Integrating experienced team members focused in capital markets, internet technology, mortgage acquisition and portfolio management, with a fully-integrated business model and a servicer built from scratch, The Winter Group (TWG) has managed to securitize 16 home equity ABS deals this year alone. Additionally, its underwriting unit, Terwin Capital, has acted as lead manager on 13 of the transactions priced this year and has landed four third-party co-manager roles.

A residential mortgage company, TWG, also known as Terwin, has a distinctive front-to-back fully integrated platform in which it acquires, securitizes and services residential mortgage loans by leveraging its relationships with a variety of companies.
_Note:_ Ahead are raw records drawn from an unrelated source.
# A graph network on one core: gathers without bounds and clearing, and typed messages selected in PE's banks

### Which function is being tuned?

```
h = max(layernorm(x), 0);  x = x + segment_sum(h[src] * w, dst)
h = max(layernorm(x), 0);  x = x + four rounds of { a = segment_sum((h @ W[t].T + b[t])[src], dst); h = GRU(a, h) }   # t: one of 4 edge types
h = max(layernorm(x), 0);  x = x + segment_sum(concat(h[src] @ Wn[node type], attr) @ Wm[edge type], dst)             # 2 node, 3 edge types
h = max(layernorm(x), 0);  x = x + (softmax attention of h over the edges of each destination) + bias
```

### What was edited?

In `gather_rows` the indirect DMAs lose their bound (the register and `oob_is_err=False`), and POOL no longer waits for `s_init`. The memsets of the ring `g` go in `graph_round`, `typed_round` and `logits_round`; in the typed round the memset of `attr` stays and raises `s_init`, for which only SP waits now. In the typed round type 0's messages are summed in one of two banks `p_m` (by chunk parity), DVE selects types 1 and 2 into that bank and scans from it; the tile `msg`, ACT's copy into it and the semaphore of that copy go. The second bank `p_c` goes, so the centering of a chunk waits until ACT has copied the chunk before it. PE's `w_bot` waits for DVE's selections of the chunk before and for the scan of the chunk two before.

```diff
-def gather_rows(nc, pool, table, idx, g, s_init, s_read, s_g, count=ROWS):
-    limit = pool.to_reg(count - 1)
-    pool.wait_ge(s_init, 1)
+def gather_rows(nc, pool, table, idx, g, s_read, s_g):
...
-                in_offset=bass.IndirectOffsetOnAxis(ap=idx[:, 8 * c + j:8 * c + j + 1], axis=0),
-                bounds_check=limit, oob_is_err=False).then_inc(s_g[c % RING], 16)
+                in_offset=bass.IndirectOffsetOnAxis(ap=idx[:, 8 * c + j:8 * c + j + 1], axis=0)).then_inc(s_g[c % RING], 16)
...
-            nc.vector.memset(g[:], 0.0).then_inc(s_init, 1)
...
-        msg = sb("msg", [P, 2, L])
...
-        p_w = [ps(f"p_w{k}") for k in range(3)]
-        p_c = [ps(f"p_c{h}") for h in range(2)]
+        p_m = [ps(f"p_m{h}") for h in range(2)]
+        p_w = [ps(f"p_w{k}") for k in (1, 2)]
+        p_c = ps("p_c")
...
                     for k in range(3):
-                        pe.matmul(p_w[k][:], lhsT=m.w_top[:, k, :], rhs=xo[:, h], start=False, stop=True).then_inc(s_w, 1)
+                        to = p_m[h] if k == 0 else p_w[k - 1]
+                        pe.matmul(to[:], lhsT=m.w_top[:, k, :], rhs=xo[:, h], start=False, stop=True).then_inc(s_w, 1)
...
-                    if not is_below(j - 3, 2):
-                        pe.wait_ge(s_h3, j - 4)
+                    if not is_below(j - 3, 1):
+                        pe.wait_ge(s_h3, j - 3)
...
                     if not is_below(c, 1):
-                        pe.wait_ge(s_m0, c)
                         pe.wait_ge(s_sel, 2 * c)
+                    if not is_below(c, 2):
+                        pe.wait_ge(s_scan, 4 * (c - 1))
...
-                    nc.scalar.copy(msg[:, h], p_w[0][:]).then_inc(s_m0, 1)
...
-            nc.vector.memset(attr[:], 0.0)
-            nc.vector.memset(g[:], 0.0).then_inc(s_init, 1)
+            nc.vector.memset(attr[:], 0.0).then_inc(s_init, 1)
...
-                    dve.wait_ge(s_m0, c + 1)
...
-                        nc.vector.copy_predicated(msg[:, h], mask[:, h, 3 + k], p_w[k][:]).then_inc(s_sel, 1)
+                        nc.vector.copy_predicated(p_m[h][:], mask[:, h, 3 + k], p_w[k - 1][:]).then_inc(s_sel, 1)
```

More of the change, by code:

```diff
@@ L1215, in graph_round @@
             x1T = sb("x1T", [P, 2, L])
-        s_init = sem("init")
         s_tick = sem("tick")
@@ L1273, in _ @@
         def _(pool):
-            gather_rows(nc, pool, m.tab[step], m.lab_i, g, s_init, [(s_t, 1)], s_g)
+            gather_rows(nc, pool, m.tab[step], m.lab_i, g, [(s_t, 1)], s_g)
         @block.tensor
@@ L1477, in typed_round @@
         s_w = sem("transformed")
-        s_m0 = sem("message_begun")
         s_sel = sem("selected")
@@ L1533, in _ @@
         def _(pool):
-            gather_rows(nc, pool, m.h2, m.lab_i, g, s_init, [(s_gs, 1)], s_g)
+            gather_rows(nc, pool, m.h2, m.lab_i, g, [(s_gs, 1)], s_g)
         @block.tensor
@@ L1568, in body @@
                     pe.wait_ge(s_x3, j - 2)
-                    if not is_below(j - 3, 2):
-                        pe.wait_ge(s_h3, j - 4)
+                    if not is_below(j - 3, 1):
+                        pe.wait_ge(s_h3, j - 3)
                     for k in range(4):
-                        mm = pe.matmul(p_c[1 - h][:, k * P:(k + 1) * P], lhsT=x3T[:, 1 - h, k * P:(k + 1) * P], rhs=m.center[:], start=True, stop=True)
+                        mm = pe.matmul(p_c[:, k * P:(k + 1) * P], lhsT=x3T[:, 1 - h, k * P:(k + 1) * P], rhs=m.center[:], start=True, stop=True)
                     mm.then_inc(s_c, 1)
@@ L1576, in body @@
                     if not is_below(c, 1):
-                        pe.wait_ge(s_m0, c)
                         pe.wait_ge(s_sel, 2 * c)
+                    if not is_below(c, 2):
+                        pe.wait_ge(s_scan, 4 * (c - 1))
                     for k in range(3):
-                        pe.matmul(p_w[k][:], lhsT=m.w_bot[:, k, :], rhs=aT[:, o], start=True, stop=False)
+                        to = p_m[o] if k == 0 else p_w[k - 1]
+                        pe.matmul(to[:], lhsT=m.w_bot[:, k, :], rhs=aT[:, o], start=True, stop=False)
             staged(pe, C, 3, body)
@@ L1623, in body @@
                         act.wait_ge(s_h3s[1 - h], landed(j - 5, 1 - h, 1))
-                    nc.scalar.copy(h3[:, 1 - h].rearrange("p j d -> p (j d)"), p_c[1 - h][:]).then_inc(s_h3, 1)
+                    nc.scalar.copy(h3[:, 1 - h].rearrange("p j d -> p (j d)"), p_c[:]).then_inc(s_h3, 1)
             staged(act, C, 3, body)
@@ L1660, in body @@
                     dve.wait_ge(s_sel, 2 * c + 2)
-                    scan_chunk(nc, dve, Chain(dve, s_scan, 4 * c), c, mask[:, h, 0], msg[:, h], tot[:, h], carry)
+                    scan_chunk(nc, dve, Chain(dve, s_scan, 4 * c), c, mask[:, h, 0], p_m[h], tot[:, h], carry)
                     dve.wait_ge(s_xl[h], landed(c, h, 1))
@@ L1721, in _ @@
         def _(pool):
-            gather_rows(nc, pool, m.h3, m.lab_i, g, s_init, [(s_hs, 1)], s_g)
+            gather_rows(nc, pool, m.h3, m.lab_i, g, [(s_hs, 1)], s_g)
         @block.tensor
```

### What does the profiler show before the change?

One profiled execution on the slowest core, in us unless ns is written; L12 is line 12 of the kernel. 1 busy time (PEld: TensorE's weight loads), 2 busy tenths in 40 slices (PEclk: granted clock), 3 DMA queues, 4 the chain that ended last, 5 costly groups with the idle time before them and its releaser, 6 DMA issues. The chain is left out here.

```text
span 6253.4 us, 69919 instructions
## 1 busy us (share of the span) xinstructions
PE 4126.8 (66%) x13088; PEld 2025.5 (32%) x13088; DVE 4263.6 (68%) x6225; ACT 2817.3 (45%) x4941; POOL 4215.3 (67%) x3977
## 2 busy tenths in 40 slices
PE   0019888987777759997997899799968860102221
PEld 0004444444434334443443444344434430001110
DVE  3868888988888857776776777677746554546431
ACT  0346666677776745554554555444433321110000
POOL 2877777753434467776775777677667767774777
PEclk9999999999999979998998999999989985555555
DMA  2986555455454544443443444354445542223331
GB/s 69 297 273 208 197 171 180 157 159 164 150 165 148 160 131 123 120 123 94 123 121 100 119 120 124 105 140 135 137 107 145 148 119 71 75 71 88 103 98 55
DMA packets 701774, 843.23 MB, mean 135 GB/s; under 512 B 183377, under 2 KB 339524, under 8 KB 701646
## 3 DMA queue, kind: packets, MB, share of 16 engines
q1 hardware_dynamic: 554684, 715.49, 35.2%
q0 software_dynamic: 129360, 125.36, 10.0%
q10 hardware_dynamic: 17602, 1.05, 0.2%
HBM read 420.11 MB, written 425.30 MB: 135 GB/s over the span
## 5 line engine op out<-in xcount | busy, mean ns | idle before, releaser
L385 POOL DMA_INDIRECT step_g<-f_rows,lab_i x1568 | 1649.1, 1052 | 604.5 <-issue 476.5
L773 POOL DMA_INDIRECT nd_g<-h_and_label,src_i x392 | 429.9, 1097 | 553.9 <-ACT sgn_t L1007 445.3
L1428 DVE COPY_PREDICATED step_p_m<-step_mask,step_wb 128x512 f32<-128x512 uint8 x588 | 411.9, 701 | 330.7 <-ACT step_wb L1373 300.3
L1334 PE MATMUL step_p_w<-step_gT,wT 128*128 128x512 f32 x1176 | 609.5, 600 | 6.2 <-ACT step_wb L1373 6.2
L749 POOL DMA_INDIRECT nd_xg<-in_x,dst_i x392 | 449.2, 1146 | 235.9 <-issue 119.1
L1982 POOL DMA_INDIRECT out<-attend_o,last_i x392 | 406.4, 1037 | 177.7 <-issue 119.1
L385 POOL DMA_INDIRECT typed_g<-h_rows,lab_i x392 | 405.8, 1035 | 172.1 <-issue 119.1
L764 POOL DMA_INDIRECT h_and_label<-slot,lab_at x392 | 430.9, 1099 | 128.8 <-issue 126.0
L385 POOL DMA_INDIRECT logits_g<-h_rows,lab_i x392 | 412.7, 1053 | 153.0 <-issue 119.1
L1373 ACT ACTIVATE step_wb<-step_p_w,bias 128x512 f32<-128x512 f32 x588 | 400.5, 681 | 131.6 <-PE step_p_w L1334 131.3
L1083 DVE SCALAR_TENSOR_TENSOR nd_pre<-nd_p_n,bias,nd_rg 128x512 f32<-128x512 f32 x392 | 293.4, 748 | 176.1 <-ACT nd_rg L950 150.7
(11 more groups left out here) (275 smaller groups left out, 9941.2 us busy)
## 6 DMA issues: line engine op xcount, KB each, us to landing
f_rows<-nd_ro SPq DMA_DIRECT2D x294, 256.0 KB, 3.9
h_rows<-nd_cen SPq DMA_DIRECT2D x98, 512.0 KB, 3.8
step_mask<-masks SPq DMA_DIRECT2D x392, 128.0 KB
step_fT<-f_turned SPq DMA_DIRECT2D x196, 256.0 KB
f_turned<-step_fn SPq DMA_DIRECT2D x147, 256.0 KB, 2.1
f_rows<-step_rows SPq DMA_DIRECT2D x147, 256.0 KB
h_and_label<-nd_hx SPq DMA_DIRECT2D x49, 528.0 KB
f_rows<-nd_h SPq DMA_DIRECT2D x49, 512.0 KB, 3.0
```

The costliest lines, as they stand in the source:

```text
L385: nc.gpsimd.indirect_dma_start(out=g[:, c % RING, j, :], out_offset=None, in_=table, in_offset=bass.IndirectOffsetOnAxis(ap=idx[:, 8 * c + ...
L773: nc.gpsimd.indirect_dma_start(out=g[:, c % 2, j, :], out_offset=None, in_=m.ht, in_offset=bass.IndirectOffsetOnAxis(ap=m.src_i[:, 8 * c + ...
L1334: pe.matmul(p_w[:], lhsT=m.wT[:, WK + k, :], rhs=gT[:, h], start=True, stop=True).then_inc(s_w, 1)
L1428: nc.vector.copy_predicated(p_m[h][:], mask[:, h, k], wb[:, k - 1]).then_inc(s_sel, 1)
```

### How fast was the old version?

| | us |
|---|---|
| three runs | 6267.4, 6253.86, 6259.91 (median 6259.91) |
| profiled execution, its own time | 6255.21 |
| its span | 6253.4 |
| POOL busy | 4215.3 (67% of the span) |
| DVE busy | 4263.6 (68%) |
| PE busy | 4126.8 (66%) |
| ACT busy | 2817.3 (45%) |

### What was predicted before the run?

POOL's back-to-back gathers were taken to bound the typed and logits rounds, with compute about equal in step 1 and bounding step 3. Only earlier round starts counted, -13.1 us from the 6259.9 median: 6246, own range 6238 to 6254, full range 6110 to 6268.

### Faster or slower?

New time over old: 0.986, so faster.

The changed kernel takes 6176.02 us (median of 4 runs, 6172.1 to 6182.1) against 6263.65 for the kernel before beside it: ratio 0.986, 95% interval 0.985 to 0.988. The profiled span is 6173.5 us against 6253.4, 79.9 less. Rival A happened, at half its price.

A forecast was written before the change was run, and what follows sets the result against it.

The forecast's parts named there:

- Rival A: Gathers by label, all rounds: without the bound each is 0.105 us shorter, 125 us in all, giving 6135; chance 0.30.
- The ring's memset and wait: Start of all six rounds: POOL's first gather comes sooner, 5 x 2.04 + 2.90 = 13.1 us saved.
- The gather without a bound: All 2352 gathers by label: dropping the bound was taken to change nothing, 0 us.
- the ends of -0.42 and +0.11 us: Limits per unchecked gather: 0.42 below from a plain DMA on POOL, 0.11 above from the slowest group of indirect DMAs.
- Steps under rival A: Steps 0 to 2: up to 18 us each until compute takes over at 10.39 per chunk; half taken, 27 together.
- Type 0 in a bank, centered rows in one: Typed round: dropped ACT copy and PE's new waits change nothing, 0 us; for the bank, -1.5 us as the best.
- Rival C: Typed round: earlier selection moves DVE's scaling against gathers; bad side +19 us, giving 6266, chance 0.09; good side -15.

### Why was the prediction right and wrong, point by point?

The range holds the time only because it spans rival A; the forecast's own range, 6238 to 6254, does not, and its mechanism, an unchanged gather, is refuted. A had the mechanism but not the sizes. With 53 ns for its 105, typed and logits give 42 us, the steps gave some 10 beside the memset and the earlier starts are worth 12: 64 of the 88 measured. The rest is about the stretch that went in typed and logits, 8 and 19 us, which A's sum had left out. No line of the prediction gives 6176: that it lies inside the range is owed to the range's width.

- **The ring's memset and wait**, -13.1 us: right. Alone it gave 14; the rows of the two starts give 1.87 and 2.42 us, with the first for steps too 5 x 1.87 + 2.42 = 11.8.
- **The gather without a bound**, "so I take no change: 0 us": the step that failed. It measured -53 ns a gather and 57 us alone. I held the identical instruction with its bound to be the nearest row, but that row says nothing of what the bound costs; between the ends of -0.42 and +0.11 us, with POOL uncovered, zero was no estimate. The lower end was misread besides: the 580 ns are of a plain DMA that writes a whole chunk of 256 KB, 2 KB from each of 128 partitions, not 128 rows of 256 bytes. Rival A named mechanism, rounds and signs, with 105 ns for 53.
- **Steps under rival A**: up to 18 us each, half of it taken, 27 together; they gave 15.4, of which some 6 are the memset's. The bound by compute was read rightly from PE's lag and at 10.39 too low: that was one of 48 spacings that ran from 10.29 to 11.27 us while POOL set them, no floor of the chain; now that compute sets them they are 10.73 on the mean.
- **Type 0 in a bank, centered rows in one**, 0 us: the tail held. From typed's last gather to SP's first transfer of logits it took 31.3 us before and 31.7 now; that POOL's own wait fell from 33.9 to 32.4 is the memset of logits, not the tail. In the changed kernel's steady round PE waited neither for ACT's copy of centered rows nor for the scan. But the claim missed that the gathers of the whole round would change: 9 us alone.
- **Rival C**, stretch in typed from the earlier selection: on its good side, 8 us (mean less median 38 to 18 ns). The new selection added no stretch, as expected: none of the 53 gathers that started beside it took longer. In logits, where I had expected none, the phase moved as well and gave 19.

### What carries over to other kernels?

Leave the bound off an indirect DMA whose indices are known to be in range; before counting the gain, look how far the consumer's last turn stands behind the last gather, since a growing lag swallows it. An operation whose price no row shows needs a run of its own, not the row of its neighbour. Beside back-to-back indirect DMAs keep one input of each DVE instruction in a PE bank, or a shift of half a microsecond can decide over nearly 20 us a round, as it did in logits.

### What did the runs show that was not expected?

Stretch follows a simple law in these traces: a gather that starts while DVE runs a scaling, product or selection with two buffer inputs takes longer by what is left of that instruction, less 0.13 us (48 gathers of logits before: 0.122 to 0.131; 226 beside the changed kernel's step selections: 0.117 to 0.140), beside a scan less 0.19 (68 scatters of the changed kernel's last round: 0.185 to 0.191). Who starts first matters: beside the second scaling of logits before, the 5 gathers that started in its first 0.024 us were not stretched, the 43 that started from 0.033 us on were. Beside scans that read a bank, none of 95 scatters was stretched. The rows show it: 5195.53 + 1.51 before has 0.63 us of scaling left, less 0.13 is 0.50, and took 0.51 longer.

As of year-end 2003, TWG acquired $3.7 billion of residential mortgage loans, with this year's goal set at $5.3 billion, and plans to hit $6 billion next year, according to CEO and co-founder Richard Winter.

The company securitizes the loans it acquires under the Terwin Mortgage Trust shelf specializing in three core collateral types - closed-end seconds, Alt-B (or low-end Alt-A) and HELOCs. "That's one thing about us - our deals are very consistent," said Winter. "They tend to look and act very similar."

TWG serves as an umbrella for three companies - including Terwin Advisors, which handles the acquisition of mortgages and the purchase of raw loans; Terwin Capital, the company's NASD broker/dealer where all securities are underwritten; Terwin Money Management, a third-party money-management business focusing on intermediate and high-grade credit, asset-backed securities and Specialized Loan Servicing (SLS), the company's servicing platform, specializing in subprime, second lien servicing and loss mitigation. Through SLS the company aims to create a dedicated servicing operation to service and protect the value of the loans it acquires.

As of August 30, 2004, SLS has serviced over 12,500 mortgage loans with an aggregate unpaid principal of approximately $2.1 billion and has plans to have SLS service all of its loan acquisitions in the future, including the loans it retains in its portfolio, according to corporate information. Together, these companies function as separate units of TWG, totaling about 65 employees.

"Our core business model is the idea of being fully integrated, gaining as much of the efficiency as possible from that end and being able to offer our securities at more attractive levels," said Winter. "Another key aspect about our company is that we have a servicer to ensure performance." In addition, the company utilizes the Internet to purchase some of its loans, offering a lower cost basis and therefore the ability to offer securities at more attractive levels, Winter added.

Founded in September 2002, by a group of 10 individuals that had previously comprised an industry leading investment-banking team from 1995 to 1999 at Donaldson, Lufkin & Jenrette and subsequently Credit Suisse First Boston, Winter tapped Thomas Guba to serve as president of the firm.

TWG's leading strategic relationship is with Merrill Lynch, which serves at TWG's primary liquidity provider, offering the company both warehouse financing and term debt. In addition, Merrill has led approximately one-third of Terwin's term securitizations (see chart).

TWG's second-leading strategic partnership is with GreenPoint Financial, as The Winter Group's number one collateral source, totaling 28% of its loan acquisitions. Also, TWG holds loans originated from 45 different correspondent lenders, added Winter.

To date the company has issued 26 mortgage related ABS deals and this January made its debut as an underwriter. Terwin has since acted as co-manager on three more HELOC ABS issued by GreenPoint, backing up bookrunner Wachovia Securities.

Most recently, Terwin was co-manager on GreenPoint's Wachovia-led $211 million series 2004-4 HELOC transaction, which priced Aug. 24. The single-tranche Ambac-wrapped deal, with an average life of 2.42 years, priced at 28 basis points over one-month Libor.

Apart from having its headquarters in New York, the company also has offices in Los Angeles, and San Francisco, with a sales office in the Washington D.C., area. Pat Doyle, partner at the firm, heads the San Francisco office.